What is required> Reproduce, from the lines below, exactly the stretch that begins at the line containing "- the two large" and ends at the line containing "The measured time, 928.3", both included.

Material for this task>
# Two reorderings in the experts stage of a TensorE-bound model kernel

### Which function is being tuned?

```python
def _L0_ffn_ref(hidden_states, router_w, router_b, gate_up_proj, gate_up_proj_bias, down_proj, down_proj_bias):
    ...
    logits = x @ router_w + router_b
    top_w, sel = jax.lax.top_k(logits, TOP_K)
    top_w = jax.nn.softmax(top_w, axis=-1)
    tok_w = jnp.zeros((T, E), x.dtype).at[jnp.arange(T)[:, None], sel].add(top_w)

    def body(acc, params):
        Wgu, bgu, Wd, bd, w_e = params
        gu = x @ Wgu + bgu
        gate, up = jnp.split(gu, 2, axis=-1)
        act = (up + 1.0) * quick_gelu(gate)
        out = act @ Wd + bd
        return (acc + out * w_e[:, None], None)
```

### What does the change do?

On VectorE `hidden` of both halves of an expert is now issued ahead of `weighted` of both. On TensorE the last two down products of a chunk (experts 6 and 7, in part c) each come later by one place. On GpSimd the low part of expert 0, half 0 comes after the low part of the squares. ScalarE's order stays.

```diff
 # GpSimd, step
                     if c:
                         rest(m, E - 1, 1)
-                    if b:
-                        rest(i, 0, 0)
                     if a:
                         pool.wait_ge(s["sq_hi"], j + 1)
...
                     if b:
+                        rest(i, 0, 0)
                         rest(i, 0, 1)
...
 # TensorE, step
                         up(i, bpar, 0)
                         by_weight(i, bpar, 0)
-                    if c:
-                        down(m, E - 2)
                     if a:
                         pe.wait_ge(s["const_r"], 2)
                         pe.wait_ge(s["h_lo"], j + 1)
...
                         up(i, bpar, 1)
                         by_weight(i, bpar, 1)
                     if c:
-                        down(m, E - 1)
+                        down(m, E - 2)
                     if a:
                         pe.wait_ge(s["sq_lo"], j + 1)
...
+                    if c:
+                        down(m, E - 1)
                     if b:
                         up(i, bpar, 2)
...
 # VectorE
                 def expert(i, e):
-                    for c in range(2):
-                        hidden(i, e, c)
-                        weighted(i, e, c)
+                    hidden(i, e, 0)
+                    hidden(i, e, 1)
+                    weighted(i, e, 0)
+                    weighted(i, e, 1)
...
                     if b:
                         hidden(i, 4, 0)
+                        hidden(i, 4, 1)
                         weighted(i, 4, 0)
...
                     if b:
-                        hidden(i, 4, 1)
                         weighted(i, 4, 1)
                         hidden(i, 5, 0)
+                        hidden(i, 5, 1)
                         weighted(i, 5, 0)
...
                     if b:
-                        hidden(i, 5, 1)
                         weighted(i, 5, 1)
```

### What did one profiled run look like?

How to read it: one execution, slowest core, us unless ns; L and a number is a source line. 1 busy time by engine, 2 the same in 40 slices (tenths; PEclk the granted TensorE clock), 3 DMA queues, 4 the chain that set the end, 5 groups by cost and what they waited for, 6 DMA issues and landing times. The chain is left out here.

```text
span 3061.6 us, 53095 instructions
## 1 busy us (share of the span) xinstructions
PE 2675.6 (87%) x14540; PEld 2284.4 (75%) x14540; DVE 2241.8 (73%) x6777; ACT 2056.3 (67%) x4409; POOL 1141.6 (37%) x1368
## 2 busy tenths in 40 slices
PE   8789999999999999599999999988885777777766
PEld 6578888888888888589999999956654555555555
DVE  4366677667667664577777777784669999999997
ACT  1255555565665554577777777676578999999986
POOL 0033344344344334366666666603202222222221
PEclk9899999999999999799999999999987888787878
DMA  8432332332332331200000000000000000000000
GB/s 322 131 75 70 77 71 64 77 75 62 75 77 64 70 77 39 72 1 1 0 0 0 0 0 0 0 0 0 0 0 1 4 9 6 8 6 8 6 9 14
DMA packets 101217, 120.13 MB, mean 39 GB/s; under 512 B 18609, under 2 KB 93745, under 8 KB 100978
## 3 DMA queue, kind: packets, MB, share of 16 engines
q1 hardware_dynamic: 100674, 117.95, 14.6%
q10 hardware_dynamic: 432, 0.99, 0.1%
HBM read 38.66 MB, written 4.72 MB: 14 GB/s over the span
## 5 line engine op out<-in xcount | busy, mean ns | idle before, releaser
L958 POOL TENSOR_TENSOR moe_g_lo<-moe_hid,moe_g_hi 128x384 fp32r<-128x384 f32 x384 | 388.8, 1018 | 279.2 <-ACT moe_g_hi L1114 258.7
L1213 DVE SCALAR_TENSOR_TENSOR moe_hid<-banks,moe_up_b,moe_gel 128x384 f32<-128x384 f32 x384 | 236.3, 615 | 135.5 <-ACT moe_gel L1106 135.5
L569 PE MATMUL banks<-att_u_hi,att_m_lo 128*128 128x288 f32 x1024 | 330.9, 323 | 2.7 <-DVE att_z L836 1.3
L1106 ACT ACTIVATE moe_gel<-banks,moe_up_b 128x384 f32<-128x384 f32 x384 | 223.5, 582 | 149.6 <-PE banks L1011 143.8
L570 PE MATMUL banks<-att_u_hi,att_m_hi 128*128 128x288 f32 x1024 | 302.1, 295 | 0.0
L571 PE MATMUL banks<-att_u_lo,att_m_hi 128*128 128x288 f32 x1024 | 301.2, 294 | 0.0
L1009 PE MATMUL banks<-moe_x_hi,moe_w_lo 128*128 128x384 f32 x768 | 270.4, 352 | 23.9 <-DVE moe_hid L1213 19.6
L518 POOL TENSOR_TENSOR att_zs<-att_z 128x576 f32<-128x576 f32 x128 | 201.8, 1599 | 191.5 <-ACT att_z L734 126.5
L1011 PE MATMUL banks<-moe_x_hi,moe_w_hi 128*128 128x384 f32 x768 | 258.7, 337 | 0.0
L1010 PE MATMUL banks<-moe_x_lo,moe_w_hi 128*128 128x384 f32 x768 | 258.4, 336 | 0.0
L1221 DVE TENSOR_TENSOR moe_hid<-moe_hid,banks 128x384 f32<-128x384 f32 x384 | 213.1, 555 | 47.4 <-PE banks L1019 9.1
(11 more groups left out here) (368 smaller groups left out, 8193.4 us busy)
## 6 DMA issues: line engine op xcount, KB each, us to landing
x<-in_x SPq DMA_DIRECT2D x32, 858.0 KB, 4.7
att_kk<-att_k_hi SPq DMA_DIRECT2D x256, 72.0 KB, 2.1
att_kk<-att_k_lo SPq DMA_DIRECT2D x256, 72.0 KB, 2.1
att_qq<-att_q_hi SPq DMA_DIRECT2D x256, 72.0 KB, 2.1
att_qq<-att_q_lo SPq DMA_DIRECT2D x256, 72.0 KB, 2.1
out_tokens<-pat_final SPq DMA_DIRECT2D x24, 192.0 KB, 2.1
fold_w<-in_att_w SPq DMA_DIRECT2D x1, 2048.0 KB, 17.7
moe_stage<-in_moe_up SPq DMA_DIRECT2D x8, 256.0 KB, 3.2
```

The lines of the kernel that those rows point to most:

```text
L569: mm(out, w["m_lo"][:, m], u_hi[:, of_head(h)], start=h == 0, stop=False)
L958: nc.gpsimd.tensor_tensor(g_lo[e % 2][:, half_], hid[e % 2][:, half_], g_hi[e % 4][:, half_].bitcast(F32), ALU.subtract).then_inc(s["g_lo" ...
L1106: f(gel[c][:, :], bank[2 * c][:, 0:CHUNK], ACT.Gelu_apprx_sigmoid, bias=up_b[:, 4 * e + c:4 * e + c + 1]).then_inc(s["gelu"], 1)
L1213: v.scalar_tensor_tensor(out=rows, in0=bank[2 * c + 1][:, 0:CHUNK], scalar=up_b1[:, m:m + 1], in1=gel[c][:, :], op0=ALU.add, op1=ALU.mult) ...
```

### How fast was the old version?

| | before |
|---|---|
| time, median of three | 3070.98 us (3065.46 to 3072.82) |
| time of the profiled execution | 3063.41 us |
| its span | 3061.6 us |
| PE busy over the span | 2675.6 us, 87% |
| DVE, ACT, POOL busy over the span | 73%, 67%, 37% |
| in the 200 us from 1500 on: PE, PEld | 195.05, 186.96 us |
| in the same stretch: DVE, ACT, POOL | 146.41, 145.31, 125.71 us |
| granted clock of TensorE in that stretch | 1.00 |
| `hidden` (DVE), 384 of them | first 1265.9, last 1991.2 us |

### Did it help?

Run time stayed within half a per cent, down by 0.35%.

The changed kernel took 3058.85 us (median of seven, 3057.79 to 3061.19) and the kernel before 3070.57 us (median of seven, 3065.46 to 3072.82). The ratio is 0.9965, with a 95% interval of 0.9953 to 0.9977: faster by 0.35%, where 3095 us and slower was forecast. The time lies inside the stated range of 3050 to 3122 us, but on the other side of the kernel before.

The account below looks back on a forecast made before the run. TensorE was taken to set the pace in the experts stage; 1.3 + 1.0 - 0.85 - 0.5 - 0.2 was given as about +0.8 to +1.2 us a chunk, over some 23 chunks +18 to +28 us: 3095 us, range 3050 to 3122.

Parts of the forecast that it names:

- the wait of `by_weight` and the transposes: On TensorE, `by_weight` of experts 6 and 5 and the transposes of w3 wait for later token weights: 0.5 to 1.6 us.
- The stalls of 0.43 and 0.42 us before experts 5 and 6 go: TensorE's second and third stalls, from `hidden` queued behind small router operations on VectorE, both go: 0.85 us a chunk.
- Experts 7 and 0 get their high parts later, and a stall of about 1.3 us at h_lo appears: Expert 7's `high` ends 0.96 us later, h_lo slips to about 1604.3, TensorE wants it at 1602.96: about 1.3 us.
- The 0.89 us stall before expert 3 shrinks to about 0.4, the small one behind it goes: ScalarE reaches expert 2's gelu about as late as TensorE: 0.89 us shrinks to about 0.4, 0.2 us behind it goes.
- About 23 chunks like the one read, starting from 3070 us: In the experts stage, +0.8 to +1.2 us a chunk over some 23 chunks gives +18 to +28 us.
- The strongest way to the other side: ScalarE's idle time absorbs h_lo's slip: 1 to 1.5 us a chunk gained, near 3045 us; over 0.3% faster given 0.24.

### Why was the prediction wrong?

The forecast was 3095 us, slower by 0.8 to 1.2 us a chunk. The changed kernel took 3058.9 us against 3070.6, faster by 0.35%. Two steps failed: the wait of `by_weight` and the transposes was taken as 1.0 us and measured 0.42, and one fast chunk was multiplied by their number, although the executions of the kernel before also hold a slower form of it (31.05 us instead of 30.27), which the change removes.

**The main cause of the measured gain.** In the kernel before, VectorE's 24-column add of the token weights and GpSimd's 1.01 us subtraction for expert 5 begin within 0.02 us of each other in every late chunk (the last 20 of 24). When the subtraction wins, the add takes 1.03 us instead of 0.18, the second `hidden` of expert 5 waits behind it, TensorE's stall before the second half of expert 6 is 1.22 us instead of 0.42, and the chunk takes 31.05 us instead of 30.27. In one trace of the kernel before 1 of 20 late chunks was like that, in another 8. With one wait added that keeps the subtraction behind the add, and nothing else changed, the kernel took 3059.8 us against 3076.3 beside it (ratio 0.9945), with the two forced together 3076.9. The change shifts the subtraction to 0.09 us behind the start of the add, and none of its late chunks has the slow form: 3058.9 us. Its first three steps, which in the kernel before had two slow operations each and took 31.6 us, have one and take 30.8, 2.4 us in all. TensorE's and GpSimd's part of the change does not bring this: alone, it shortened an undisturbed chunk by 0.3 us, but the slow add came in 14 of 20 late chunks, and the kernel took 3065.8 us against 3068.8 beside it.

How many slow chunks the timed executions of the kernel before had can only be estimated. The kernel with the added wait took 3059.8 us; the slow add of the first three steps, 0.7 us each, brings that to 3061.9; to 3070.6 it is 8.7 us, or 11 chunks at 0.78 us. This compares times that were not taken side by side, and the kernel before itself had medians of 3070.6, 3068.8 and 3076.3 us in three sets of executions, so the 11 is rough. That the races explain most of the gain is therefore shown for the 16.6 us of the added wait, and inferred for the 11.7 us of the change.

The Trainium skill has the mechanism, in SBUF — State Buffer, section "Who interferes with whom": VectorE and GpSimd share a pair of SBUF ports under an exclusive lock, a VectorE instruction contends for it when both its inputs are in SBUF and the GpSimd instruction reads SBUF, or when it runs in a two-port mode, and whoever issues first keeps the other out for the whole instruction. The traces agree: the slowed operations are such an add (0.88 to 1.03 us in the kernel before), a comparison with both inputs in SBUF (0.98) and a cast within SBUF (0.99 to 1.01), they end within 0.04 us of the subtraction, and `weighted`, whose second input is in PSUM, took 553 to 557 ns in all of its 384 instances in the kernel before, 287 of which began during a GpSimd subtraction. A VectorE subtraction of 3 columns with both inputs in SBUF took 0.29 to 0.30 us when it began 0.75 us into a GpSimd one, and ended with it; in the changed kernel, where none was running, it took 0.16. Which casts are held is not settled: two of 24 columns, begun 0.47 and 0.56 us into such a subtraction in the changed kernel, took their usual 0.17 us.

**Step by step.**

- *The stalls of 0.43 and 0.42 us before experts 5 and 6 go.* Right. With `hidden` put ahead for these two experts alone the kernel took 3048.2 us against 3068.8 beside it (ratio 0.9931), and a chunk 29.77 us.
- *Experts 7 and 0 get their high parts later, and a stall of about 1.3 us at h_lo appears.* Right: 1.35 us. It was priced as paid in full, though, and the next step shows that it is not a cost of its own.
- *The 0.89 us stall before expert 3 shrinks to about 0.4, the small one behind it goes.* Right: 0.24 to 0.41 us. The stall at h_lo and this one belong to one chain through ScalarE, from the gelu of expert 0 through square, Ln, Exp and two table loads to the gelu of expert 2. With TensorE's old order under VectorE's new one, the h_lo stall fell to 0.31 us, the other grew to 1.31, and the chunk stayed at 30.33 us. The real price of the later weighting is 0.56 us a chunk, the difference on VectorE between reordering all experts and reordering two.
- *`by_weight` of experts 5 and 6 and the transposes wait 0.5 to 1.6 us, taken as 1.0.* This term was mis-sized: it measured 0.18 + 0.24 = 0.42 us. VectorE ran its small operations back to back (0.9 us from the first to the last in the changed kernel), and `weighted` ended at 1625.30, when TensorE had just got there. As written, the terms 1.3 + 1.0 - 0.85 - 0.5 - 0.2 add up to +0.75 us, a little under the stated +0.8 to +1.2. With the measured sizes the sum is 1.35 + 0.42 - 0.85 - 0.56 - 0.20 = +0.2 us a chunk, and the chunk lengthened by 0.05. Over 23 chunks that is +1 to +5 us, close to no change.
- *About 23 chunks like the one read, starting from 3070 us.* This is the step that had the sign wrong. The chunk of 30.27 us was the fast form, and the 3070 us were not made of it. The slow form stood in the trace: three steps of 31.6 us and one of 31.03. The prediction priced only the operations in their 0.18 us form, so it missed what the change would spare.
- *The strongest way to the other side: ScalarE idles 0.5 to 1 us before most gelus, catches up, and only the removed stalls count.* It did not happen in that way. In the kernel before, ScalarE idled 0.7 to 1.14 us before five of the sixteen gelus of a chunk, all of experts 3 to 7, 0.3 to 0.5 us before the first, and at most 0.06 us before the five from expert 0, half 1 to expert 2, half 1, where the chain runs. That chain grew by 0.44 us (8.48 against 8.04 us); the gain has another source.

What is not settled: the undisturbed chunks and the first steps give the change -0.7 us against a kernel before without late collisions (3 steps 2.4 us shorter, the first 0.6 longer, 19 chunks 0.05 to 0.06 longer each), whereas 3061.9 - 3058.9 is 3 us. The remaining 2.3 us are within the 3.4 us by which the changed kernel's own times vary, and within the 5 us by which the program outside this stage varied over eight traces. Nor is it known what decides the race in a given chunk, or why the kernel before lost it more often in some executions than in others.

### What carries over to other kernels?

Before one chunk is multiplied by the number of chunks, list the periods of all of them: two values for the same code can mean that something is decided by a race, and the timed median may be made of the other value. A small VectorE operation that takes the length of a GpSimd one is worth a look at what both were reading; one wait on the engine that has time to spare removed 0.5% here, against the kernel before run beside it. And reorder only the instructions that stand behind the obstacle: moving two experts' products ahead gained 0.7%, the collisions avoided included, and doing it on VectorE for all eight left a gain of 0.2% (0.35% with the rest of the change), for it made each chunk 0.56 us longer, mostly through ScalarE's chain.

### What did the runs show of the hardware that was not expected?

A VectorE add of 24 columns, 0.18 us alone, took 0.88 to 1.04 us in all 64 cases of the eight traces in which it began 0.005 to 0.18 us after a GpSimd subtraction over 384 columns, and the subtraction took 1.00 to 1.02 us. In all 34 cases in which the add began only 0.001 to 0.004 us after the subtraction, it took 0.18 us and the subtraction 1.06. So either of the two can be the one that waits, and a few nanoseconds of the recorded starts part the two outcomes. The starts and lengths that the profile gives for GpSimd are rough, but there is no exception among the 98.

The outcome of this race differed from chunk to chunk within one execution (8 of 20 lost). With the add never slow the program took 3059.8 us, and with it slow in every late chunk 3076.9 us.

* * *

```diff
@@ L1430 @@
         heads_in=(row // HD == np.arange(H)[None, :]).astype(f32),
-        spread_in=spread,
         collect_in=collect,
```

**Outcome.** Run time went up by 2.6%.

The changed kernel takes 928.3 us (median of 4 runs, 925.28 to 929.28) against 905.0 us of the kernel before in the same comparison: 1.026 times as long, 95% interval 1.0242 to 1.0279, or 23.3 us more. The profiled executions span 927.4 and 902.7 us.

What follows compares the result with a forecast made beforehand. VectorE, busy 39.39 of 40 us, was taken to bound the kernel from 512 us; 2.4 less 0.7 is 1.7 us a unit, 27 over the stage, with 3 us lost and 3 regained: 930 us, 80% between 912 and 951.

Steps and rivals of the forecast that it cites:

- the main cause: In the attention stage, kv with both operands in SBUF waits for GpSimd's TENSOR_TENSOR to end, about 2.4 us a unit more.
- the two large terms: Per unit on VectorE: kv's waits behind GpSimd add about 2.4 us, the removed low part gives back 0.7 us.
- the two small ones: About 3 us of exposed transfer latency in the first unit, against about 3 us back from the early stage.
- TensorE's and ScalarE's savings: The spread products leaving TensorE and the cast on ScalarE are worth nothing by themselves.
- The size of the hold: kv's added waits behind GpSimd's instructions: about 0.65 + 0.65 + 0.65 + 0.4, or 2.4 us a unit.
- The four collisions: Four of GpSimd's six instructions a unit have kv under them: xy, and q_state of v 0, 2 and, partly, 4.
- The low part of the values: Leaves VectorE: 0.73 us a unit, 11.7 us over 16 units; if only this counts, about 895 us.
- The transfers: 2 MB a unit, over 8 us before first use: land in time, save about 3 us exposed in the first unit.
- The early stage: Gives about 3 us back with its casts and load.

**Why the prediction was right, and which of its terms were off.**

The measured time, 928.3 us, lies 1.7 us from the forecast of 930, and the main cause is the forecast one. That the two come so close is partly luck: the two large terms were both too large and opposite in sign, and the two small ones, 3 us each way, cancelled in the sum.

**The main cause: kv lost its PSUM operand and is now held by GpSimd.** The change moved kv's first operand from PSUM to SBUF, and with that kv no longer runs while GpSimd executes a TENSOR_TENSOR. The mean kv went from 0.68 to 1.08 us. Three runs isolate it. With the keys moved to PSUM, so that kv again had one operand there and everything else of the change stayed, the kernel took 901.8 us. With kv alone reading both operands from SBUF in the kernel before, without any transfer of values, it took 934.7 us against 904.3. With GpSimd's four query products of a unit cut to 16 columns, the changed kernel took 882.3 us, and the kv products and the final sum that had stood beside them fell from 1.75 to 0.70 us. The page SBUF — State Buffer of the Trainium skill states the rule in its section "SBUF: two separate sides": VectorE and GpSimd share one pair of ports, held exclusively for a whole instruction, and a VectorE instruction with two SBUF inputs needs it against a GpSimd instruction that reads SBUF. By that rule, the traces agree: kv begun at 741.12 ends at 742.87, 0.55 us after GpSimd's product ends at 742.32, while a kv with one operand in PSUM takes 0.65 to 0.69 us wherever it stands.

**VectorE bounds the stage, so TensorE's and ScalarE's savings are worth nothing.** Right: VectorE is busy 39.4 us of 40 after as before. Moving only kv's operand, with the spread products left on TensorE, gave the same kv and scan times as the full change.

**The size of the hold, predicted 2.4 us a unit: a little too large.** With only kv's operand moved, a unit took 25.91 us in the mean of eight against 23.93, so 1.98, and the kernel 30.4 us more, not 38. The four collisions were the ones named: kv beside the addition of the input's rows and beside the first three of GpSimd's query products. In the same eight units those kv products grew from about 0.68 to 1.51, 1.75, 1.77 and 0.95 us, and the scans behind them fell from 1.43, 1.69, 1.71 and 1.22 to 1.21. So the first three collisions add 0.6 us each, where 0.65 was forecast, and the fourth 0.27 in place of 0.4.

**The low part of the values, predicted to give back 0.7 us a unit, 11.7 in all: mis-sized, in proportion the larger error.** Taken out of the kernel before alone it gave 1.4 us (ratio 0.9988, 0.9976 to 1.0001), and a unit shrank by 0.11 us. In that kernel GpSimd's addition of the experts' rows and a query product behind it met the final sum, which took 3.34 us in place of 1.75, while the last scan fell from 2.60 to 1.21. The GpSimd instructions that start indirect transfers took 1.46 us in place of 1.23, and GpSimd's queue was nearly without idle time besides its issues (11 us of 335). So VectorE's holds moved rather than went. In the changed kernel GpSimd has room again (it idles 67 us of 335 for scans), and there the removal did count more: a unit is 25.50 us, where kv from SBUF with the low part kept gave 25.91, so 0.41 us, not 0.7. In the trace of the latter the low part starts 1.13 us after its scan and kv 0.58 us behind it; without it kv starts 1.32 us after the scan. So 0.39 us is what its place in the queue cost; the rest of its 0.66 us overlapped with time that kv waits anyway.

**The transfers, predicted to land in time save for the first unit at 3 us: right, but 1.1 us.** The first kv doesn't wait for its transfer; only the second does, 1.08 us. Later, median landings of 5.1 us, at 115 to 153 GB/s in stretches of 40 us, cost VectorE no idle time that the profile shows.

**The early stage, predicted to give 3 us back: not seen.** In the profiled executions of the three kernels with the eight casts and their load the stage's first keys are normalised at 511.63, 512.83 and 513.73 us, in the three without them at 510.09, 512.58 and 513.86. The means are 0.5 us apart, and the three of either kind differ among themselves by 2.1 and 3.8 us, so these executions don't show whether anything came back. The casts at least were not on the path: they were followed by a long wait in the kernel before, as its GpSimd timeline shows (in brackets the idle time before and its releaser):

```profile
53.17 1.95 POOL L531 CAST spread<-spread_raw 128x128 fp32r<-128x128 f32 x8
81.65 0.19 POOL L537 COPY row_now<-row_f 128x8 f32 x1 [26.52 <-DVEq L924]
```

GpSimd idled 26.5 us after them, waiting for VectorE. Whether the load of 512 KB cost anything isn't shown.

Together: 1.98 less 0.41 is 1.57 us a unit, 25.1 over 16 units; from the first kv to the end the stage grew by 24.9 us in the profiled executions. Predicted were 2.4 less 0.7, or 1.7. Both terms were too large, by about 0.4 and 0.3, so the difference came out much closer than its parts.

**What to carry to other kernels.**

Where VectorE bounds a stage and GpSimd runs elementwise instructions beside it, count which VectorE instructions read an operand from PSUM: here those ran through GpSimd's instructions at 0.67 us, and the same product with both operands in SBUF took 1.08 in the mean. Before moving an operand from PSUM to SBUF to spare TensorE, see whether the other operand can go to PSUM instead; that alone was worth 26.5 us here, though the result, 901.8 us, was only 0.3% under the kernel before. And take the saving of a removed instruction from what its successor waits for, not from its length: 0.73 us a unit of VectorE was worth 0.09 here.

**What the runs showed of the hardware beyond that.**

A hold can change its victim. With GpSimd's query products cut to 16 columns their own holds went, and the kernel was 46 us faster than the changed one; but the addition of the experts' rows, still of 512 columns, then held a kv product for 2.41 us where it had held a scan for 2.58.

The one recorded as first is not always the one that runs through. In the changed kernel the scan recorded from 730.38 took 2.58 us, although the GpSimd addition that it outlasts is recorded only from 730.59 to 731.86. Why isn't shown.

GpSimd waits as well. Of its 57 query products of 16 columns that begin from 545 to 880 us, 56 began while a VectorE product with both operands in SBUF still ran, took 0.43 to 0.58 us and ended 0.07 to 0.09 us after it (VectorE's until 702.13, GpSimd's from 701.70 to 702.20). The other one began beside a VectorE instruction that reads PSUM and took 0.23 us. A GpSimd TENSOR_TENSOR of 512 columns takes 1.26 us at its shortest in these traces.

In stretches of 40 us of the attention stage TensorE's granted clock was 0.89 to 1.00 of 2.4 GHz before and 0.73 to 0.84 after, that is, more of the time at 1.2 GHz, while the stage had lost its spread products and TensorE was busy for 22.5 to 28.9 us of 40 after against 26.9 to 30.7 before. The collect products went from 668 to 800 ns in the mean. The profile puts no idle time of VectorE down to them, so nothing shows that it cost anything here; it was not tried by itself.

Expected answer>
- the two large terms: Per unit on VectorE: kv's waits behind GpSimd add about 2.4 us, the removed low part gives back 0.7 us.
- the two small ones: About 3 us of exposed transfer latency in the first unit, against about 3 us back from the early stage.
- TensorE's and ScalarE's savings: The spread products leaving TensorE and the cast on ScalarE are worth nothing by themselves.
- The size of the hold: kv's added waits behind GpSimd's instructions: about 0.65 + 0.65 + 0.65 + 0.4, or 2.4 us a unit.
- The four collisions: Four of GpSimd's six instructions a unit have kv under them: xy, and q_state of v 0, 2 and, partly, 4.
- The low part of the values: Leaves VectorE: 0.73 us a unit, 11.7 us over 16 units; if only this counts, about 895 us.
- The transfers: 2 MB a unit, over 8 us before first use: land in time, save about 3 us exposed in the first unit.
- The early stage: Gives about 3 us back with its casts and load.

**Why the prediction was right, and which of its terms were off.**

The measured time, 928.3 us, lies 1.7 us from the forecast of 930, and the main cause is the forecast one. That the two come so close is partly luck: the two large terms were both too large and opposite in sign, and the two small ones, 3 us each way, cancelled in the sum.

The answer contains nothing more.